We can apply the presumptive close to ourselves and our self-care by presuming that we are already going to do the thing we’re trying to do. For example, going to the gym. If we tell ourselves, our brain, that the decision has already been made that we are going to the gym at 5pm on Tuesday, we remove any other options for ourselves for that time of that day in the week. Sure, life happens and maybe you need to pick up your kid from detention instead.

All the salesperson would do in that situation is simply say, “No worries, now wasn’t a good time. I’ll follow up next week.” This leads us to our next sales tactic.

Follow up is key

Any half-competent salesperson will tell you that the majority of their sales came from an unceasing commitment to follow-up. In stock market investing, they say time in the market always beats timing in the market. The opposite is true for sales. Timing is everything. That is why follow-up is so critical. Landing the sale can often be as simple as being the last person the buyer heard from. It sounds messed up, but amazingly, it’s true.
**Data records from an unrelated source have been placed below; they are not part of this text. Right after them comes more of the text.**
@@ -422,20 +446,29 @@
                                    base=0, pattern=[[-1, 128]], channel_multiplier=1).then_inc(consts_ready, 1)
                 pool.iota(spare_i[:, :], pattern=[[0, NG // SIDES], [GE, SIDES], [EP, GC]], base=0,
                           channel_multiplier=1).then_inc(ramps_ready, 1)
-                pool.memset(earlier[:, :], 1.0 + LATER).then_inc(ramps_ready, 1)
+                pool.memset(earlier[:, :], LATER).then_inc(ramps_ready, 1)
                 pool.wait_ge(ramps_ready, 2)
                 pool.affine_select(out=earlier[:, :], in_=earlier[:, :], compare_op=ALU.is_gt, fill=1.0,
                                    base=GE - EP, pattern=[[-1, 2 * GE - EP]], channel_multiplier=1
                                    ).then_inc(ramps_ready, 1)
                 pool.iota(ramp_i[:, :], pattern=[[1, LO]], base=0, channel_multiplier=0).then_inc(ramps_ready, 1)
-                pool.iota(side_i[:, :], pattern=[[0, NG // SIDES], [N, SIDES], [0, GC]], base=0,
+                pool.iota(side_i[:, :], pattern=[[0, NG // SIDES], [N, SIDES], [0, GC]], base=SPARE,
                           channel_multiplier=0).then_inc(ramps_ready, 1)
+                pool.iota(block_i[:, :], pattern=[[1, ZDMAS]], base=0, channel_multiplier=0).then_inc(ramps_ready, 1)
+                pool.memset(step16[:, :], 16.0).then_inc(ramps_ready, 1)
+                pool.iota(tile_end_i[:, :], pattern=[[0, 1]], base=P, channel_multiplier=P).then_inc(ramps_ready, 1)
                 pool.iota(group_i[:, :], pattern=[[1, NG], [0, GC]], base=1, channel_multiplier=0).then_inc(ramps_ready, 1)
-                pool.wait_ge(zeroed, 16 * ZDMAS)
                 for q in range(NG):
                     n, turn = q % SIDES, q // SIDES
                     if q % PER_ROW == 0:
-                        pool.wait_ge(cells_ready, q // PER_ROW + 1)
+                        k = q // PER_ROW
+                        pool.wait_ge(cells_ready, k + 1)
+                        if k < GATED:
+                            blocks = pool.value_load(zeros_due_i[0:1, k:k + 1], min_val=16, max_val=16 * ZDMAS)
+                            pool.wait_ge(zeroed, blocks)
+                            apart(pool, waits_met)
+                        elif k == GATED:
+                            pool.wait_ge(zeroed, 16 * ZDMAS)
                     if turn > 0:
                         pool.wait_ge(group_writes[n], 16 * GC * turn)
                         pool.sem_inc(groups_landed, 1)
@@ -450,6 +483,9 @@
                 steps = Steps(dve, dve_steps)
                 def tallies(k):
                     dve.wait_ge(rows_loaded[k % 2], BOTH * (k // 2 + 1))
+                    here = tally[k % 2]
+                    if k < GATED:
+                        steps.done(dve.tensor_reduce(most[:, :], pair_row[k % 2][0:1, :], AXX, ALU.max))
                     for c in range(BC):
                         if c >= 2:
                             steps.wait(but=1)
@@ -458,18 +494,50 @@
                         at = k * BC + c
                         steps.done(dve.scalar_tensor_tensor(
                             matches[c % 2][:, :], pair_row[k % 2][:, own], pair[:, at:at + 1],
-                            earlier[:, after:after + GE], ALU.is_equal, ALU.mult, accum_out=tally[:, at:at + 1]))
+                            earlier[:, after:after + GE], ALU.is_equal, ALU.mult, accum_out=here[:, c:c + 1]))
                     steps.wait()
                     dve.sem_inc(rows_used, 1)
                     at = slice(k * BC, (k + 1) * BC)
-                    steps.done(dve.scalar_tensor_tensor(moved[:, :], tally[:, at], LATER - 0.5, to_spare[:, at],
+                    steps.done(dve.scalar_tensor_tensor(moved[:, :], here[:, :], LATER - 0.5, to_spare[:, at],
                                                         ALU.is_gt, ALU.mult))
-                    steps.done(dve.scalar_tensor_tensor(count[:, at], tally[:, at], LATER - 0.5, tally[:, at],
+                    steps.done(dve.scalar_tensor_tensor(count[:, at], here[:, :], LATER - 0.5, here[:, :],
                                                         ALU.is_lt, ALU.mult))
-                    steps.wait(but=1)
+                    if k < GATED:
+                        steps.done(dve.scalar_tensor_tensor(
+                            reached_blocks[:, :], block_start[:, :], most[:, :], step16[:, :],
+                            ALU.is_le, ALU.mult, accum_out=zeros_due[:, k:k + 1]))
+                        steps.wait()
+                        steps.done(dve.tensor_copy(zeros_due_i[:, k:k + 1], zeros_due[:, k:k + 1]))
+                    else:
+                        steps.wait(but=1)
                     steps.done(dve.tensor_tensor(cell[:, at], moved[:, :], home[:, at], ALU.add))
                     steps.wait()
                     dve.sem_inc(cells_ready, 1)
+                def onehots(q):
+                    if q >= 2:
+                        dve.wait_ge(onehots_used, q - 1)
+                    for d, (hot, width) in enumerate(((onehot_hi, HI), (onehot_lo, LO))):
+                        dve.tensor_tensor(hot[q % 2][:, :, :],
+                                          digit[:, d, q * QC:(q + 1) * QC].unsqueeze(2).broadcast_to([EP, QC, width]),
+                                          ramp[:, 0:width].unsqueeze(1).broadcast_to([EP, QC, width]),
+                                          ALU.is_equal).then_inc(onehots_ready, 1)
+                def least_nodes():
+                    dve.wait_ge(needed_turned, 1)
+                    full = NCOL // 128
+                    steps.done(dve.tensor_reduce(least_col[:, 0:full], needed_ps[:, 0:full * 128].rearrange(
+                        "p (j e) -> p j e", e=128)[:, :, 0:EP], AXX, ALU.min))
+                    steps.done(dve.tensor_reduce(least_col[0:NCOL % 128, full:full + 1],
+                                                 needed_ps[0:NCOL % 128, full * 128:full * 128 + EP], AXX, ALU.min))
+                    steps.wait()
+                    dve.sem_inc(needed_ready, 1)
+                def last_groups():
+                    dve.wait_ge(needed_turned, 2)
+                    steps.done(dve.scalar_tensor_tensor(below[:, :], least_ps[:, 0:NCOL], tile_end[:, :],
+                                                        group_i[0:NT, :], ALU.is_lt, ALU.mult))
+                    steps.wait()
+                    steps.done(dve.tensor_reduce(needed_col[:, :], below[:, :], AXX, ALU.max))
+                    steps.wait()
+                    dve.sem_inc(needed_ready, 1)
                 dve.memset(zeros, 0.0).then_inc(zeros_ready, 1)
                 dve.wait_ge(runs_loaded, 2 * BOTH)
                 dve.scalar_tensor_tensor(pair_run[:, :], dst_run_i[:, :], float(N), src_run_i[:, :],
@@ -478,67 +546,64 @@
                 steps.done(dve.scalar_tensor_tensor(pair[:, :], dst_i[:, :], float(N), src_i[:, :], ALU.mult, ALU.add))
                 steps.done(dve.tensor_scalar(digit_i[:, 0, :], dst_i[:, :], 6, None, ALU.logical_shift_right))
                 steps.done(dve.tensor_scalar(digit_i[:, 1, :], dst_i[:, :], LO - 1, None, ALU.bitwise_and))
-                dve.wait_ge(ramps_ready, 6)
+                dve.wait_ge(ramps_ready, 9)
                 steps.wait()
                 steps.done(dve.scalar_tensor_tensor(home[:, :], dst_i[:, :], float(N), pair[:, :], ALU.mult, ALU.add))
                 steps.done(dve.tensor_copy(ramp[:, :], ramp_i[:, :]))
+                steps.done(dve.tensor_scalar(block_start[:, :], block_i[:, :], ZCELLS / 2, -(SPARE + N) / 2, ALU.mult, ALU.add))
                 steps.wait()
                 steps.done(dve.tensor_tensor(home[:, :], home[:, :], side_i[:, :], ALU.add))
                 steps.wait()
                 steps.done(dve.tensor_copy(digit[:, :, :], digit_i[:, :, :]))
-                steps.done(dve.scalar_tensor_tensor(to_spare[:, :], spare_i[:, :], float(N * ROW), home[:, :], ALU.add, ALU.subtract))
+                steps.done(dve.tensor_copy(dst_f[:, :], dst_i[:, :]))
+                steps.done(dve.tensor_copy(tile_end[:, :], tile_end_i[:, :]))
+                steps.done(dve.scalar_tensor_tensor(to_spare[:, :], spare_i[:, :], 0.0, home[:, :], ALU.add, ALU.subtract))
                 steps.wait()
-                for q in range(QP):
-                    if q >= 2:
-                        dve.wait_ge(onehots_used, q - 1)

You can apply this to your self-care by teaming up with an accountability buddy that will follow up with you to ensure you are taking the actions you need to meet your self-care goals. Whether it be a daily, weekly, bi-weekly, or some other kind of interval. Follow-up is everything when it comes to sales, and for many, it can be everything when it comes to self-care.

Mindset is everything

As much as I cringe at the thought of all the mindless cheer-leading of Tony Robbins seminars, there is an inalienable truth to the message: mindset is everything. If you start acting like a winner, your brain will start forming connections in your brain to perform actions that winners take.

Likewise, if you start saying that you are an athletic, diet-conscious, happy and healthy self-care expert, your brain will start finding ways to manifest yourself as that person. You can get as much or as little as you want with metaphysical stuff. The reality is, “fake it ’til you make it” isn’t just a saying, it’s an objective truth that cannot be denied.

Self-care like a marketer

Removing as many steps as possible

As a digital marketer specializing in web design, it is my job to reduce as much friction as possible. Make things extremely clear and simple to understand and navigate. To remove as many steps as possible in order to get a customer from clicking an ad to clicking that “Buy” button.

You can do this in your own life by figuring out how to remove as many steps as possible from your own self-care routine. For me, I have a big gaping space in my office. One day, I decided to fill that space with a yoga mat. Now, instead of sitting at my desk thinking about how I should be doing exercise, all I have to do is stand up, take of my shoes and pants, and start my yoga routine.

By doing this, I removed the following steps:

  1. Thinking about what I should do to exercise — with the yoga mat laid out, the answer is easy: do yoga
  2. Finding a yoga studio: my studio is right here, right now
  3. Finding and unrolling a yoga mat: it’s already laid out, all I have to do is take off my shoes and pants

In my blog post about lack of motivation, I also talk about reducing the steps needed to get your body moving for weightlifting.

Reward good behavior with something ‘free’ – using pragmatism in self-care

Whenever you visit an eCommerce website, you’ll most often see something like, “Sign up to our newsletter and get 10% off your next order!” They do this so that even if you’re not ready to buy now, they can send you promotional emails to catch you at that fleeting moment when you are ready to buy. You signing up for that newsletter is the good behavior. Getting the 10% discount is your reward.

Personally, I am good at managing my weight. However, in order to reduce my schizophrenia symptoms, I need elevated testosterone levels. I can accomplish this by lifting weights. At the same time, wheat is not good for me, but I love to eat it. So, when after lift weights (good behavior), I decided to have a cheeseburger with a tasty brioche bun, or maybe some waffles with whip cream and maple syrup — a reward for my good behavior.